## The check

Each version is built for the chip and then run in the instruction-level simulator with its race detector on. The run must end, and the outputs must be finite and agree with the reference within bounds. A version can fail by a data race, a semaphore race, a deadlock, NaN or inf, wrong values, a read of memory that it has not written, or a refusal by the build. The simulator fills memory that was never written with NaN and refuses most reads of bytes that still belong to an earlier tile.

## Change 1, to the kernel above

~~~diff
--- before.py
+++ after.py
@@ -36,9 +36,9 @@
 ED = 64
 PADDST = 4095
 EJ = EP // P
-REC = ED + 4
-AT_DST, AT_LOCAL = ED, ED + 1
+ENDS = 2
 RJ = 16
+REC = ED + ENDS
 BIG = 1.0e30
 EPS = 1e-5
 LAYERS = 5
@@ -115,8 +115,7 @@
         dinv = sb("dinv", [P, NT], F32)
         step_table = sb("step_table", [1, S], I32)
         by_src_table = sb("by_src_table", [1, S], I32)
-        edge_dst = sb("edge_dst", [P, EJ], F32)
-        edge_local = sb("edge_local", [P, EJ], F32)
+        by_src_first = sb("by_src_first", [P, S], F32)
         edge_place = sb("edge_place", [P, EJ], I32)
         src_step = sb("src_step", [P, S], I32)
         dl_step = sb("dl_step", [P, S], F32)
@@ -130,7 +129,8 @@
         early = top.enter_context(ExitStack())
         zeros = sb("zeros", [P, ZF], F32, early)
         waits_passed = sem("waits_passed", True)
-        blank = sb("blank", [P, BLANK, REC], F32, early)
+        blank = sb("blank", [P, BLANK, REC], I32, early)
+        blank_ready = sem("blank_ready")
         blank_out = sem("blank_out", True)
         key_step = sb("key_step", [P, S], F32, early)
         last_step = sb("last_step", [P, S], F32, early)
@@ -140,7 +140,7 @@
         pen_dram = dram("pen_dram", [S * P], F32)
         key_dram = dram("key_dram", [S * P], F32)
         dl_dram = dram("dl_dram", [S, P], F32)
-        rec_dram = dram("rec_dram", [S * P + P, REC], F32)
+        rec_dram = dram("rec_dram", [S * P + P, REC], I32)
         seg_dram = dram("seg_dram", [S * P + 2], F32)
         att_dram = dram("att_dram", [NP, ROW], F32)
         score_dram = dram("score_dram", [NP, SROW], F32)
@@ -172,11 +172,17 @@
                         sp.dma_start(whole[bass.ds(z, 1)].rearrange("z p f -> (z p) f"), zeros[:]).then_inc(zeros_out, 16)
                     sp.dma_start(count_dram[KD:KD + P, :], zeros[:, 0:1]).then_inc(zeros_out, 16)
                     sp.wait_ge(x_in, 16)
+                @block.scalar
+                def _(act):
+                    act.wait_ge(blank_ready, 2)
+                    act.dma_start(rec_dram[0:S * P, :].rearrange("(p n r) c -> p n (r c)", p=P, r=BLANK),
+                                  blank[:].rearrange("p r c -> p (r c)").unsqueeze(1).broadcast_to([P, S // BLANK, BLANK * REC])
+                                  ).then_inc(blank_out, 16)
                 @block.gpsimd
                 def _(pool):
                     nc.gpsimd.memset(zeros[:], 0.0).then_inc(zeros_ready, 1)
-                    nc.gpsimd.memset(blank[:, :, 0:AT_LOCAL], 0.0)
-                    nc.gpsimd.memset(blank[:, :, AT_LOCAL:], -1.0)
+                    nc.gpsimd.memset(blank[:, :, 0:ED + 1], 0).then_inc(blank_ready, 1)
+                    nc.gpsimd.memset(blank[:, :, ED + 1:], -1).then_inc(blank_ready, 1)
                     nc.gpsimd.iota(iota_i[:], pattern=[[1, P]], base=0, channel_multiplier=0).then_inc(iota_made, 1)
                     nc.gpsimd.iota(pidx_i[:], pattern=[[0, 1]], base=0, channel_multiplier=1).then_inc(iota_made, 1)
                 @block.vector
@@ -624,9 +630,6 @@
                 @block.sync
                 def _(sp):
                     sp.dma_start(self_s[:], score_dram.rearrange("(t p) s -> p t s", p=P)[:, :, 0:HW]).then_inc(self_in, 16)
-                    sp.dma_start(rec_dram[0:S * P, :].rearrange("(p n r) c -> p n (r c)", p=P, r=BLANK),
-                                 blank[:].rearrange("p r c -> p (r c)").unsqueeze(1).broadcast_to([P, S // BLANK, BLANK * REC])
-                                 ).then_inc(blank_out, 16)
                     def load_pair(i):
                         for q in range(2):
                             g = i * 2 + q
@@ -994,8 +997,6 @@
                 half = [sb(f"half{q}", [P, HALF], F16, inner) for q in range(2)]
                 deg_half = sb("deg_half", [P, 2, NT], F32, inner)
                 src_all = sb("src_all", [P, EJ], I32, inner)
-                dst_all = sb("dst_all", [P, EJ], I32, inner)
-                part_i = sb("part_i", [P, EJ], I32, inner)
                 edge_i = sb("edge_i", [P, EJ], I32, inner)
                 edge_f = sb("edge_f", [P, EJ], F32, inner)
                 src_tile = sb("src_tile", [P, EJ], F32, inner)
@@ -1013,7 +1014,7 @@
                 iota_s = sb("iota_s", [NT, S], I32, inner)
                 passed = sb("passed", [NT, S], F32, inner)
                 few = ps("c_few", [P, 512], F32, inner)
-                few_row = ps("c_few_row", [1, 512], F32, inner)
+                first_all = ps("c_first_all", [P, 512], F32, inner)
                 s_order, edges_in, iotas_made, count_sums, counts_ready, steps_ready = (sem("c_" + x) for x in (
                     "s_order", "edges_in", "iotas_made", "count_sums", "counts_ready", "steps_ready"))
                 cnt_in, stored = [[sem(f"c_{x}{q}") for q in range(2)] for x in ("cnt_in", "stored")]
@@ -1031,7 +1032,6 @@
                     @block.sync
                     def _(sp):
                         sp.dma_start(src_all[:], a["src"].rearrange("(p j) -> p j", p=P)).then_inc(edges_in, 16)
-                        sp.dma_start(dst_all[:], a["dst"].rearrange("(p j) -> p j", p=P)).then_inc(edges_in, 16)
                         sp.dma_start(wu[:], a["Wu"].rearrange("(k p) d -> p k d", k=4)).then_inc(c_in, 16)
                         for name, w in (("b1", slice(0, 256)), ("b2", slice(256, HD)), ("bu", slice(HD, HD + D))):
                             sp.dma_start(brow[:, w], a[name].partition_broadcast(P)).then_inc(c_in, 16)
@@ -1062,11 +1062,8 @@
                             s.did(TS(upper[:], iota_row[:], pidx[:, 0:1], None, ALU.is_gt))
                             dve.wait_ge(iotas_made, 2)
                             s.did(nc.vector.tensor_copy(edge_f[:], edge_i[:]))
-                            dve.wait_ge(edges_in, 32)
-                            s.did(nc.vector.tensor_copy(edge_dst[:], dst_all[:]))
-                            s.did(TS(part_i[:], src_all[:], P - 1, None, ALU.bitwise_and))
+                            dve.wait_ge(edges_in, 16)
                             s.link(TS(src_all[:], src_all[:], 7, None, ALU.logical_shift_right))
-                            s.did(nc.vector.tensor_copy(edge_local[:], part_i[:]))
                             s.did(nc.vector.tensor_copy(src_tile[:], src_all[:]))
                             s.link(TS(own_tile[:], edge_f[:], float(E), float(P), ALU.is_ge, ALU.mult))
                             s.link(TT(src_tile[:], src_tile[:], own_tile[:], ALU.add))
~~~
---
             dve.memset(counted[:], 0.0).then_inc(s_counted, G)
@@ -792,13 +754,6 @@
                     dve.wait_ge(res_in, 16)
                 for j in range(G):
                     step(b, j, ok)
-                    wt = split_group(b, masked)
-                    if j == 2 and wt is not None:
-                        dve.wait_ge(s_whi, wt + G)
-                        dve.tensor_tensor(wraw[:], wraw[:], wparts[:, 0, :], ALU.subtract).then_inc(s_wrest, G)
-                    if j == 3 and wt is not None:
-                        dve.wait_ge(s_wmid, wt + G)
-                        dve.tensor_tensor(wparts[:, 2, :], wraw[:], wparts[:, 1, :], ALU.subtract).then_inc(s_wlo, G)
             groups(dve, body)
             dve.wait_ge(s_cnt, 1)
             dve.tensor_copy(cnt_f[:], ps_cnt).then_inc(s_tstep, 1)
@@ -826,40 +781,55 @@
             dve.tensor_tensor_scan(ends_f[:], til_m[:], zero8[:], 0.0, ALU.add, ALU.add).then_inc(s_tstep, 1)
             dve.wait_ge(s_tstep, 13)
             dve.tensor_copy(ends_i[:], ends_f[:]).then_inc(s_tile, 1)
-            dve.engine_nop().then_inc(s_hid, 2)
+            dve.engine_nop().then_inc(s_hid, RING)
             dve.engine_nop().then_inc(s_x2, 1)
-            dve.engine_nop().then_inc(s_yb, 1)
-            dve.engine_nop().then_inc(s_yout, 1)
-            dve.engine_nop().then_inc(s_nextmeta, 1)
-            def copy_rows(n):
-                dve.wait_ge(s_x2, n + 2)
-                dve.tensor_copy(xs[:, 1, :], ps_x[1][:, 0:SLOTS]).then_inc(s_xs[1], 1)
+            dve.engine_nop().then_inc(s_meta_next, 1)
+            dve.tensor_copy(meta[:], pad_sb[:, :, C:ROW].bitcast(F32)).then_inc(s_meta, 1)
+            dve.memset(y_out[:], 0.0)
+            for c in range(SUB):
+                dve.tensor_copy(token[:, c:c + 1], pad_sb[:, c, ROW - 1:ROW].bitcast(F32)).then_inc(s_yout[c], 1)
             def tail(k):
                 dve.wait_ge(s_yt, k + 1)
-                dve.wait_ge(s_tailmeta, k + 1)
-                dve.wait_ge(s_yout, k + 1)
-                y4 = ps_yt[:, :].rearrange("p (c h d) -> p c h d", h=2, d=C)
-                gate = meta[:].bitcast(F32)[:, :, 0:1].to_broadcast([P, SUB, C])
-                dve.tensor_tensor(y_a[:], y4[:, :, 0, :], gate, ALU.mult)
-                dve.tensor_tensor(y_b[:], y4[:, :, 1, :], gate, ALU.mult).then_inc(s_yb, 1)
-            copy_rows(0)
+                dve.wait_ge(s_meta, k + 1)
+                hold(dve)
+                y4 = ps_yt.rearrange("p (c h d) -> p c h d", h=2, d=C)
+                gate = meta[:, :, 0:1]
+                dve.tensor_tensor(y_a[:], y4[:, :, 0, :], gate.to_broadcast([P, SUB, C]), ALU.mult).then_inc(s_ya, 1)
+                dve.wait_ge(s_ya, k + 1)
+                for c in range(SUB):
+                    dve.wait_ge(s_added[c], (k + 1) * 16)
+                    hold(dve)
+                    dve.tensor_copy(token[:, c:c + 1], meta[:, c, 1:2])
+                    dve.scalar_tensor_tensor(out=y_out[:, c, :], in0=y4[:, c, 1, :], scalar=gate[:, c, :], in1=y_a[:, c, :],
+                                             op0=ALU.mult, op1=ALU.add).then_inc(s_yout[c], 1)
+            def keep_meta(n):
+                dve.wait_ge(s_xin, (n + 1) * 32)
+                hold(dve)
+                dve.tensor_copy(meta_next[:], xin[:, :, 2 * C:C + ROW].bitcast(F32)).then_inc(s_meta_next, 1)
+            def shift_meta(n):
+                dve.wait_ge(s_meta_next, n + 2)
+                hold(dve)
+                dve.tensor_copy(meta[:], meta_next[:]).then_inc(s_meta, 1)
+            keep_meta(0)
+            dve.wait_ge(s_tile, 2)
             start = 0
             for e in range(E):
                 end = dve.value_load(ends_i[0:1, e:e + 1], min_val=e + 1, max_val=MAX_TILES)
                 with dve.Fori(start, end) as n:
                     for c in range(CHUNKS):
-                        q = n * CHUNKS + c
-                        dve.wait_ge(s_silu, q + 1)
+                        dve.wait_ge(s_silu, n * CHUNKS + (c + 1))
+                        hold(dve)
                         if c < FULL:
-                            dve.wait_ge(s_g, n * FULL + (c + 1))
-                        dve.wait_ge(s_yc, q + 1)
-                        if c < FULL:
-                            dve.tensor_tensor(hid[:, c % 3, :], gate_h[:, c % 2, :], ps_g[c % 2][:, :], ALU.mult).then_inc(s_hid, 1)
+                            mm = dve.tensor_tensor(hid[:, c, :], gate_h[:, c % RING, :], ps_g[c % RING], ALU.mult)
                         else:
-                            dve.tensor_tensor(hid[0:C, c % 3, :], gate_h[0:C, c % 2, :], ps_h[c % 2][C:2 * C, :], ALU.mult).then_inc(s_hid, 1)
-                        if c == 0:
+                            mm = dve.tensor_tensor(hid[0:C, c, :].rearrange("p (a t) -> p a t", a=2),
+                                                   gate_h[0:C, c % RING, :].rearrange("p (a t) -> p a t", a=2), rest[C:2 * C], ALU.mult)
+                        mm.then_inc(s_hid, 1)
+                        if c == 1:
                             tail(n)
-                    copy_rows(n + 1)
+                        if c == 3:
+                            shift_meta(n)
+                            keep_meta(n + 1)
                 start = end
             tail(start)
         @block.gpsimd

Exercise prompt -
Say only how many lines in the records carry the word "wparts".

Expected answer -
2